## YOUR ASSIGNMENT
Somewhere below are a line with "match the blocks." and a later line with "6. Pool order". Output exactly those lines and all lines between them.

[Records drawn from a dataset]
%%

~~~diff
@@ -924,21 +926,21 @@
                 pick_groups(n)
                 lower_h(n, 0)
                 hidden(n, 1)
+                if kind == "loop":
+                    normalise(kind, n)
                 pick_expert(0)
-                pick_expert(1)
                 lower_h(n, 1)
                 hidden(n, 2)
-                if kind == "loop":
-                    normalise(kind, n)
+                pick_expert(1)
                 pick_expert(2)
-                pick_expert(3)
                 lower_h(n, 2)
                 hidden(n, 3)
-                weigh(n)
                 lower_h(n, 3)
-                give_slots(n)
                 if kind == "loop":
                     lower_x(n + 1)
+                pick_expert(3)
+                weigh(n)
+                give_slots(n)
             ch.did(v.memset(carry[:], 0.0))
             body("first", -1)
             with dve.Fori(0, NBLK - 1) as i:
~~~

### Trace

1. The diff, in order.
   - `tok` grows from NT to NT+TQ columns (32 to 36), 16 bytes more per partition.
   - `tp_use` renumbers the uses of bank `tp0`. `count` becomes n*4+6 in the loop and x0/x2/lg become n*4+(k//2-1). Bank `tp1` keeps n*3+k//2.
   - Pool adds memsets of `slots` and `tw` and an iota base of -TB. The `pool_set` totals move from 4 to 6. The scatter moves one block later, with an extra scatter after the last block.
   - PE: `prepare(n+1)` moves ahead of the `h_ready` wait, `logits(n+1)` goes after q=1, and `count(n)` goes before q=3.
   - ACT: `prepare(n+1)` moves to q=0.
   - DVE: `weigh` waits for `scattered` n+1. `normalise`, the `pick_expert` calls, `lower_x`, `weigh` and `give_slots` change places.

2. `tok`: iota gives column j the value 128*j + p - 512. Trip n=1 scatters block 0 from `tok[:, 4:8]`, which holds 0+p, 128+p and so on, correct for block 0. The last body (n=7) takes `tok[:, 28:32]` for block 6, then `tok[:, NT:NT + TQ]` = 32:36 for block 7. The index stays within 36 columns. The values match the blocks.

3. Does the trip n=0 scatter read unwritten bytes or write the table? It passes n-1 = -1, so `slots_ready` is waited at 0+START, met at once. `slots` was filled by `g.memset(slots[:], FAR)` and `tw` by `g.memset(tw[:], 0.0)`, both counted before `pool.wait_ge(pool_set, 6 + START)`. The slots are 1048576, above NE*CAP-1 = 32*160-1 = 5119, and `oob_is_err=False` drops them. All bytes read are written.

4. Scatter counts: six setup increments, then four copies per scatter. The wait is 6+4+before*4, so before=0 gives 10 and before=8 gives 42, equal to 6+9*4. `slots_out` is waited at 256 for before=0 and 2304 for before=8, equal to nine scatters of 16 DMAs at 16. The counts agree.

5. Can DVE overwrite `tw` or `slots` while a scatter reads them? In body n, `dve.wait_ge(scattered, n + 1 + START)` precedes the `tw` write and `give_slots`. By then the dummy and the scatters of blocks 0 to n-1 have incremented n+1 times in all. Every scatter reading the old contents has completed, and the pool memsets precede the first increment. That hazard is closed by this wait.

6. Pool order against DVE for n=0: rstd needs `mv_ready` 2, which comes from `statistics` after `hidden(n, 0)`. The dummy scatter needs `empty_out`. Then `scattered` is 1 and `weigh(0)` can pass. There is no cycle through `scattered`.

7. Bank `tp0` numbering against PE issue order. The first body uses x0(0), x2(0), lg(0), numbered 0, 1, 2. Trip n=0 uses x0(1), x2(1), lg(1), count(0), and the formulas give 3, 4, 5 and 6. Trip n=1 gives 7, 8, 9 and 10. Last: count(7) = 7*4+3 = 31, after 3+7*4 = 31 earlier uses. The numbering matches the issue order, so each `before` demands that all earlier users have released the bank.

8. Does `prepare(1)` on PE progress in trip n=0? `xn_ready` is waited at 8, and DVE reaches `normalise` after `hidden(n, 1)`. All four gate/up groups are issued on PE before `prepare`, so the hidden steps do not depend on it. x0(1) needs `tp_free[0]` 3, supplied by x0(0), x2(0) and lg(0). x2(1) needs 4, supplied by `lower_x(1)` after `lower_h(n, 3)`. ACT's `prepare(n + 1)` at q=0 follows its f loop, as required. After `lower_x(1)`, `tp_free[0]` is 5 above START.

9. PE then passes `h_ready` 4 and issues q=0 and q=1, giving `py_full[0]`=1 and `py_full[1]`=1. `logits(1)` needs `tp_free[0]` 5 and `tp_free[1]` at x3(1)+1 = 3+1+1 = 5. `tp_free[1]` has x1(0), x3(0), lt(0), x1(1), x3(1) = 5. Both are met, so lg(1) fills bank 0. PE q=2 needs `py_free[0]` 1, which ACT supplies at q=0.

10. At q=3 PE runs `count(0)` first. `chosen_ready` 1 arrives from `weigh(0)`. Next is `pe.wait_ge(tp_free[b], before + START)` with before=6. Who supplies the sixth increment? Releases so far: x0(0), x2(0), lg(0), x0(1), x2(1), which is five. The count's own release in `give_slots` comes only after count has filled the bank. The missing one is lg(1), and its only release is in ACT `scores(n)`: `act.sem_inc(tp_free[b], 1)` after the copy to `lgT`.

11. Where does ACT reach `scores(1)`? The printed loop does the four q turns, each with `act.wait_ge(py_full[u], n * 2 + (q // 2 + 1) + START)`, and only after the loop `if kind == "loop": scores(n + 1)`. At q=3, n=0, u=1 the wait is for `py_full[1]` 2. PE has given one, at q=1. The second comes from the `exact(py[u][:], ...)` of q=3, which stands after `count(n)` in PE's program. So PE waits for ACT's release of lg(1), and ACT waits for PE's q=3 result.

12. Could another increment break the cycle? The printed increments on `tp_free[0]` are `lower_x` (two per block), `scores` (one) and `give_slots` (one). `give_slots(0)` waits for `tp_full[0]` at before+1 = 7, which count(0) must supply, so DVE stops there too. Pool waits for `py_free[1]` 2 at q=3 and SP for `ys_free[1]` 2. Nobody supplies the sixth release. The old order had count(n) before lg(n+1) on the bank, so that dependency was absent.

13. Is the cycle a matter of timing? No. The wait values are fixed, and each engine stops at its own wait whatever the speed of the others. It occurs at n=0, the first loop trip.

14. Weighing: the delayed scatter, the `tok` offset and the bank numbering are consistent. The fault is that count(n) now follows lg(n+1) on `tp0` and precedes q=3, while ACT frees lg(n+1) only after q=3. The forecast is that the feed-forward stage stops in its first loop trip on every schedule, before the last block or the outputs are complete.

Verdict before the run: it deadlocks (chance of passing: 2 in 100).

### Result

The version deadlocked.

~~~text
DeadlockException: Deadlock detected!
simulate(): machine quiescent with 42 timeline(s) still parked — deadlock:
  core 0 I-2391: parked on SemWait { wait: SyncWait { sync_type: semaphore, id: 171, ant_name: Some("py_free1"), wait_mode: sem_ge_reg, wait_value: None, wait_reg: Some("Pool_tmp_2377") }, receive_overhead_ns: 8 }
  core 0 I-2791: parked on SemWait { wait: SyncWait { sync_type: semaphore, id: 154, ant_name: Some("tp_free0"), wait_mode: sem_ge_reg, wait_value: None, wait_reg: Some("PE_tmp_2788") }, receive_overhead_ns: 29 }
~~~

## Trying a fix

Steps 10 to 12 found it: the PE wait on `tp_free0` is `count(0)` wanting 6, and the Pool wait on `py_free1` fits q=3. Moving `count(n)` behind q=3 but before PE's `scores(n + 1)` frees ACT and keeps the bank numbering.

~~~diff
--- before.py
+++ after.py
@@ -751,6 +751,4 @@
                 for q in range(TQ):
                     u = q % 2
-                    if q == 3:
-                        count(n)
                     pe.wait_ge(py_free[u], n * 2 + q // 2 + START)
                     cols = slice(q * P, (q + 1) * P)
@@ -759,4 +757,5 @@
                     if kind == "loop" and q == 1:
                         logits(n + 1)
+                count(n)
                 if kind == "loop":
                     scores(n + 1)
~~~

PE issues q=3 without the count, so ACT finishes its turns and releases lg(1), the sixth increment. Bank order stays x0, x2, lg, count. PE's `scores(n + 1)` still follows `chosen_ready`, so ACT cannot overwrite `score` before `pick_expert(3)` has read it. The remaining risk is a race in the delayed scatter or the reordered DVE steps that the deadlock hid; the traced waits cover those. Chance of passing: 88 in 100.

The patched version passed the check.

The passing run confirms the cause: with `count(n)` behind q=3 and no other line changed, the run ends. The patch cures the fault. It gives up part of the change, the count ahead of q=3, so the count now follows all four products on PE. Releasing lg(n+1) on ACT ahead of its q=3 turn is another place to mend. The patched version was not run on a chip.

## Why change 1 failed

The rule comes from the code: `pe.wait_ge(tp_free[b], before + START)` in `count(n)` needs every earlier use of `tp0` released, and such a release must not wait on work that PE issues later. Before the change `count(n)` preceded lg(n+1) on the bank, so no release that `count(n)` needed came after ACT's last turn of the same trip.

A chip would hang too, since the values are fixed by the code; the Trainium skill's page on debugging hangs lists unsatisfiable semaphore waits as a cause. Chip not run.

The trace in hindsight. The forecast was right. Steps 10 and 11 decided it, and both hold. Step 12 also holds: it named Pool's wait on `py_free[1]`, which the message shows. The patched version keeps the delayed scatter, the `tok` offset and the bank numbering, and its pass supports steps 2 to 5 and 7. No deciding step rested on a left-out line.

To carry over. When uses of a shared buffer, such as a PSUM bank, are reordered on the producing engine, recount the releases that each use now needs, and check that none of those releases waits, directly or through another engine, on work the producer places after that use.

%%

## THE ANSWER
2. `tok`: iota gives column j the value 128*j + p - 512. Trip n=1 scatters block 0 from `tok[:, 4:8]`, which holds 0+p, 128+p and so on, correct for block 0. The last body (n=7) takes `tok[:, 28:32]` for block 6, then `tok[:, NT:NT + TQ]` = 32:36 for block 7. The index stays within 36 columns. The values match the blocks.

3. Does the trip n=0 scatter read unwritten bytes or write the table? It passes n-1 = -1, so `slots_ready` is waited at 0+START, met at once. `slots` was filled by `g.memset(slots[:], FAR)` and `tw` by `g.memset(tw[:], 0.0)`, both counted before `pool.wait_ge(pool_set, 6 + START)`. The slots are 1048576, above NE*CAP-1 = 32*160-1 = 5119, and `oob_is_err=False` drops them. All bytes read are written.

4. Scatter counts: six setup increments, then four copies per scatter. The wait is 6+4+before*4, so before=0 gives 10 and before=8 gives 42, equal to 6+9*4. `slots_out` is waited at 256 for before=0 and 2304 for before=8, equal to nine scatters of 16 DMAs at 16. The counts agree.

5. Can DVE overwrite `tw` or `slots` while a scatter reads them? In body n, `dve.wait_ge(scattered, n + 1 + START)` precedes the `tw` write and `give_slots`. By then the dummy and the scatters of blocks 0 to n-1 have incremented n+1 times in all. Every scatter reading the old contents has completed, and the pool memsets precede the first increment. That hazard is closed by this wait.

6. Pool order against DVE for n=0: rstd needs `mv_ready` 2, which comes from `statistics` after `hidden(n, 0)`. The dummy scatter needs `empty_out`. Then `scattered` is 1 and `weigh(0)` can pass. There is no cycle through `scattered`.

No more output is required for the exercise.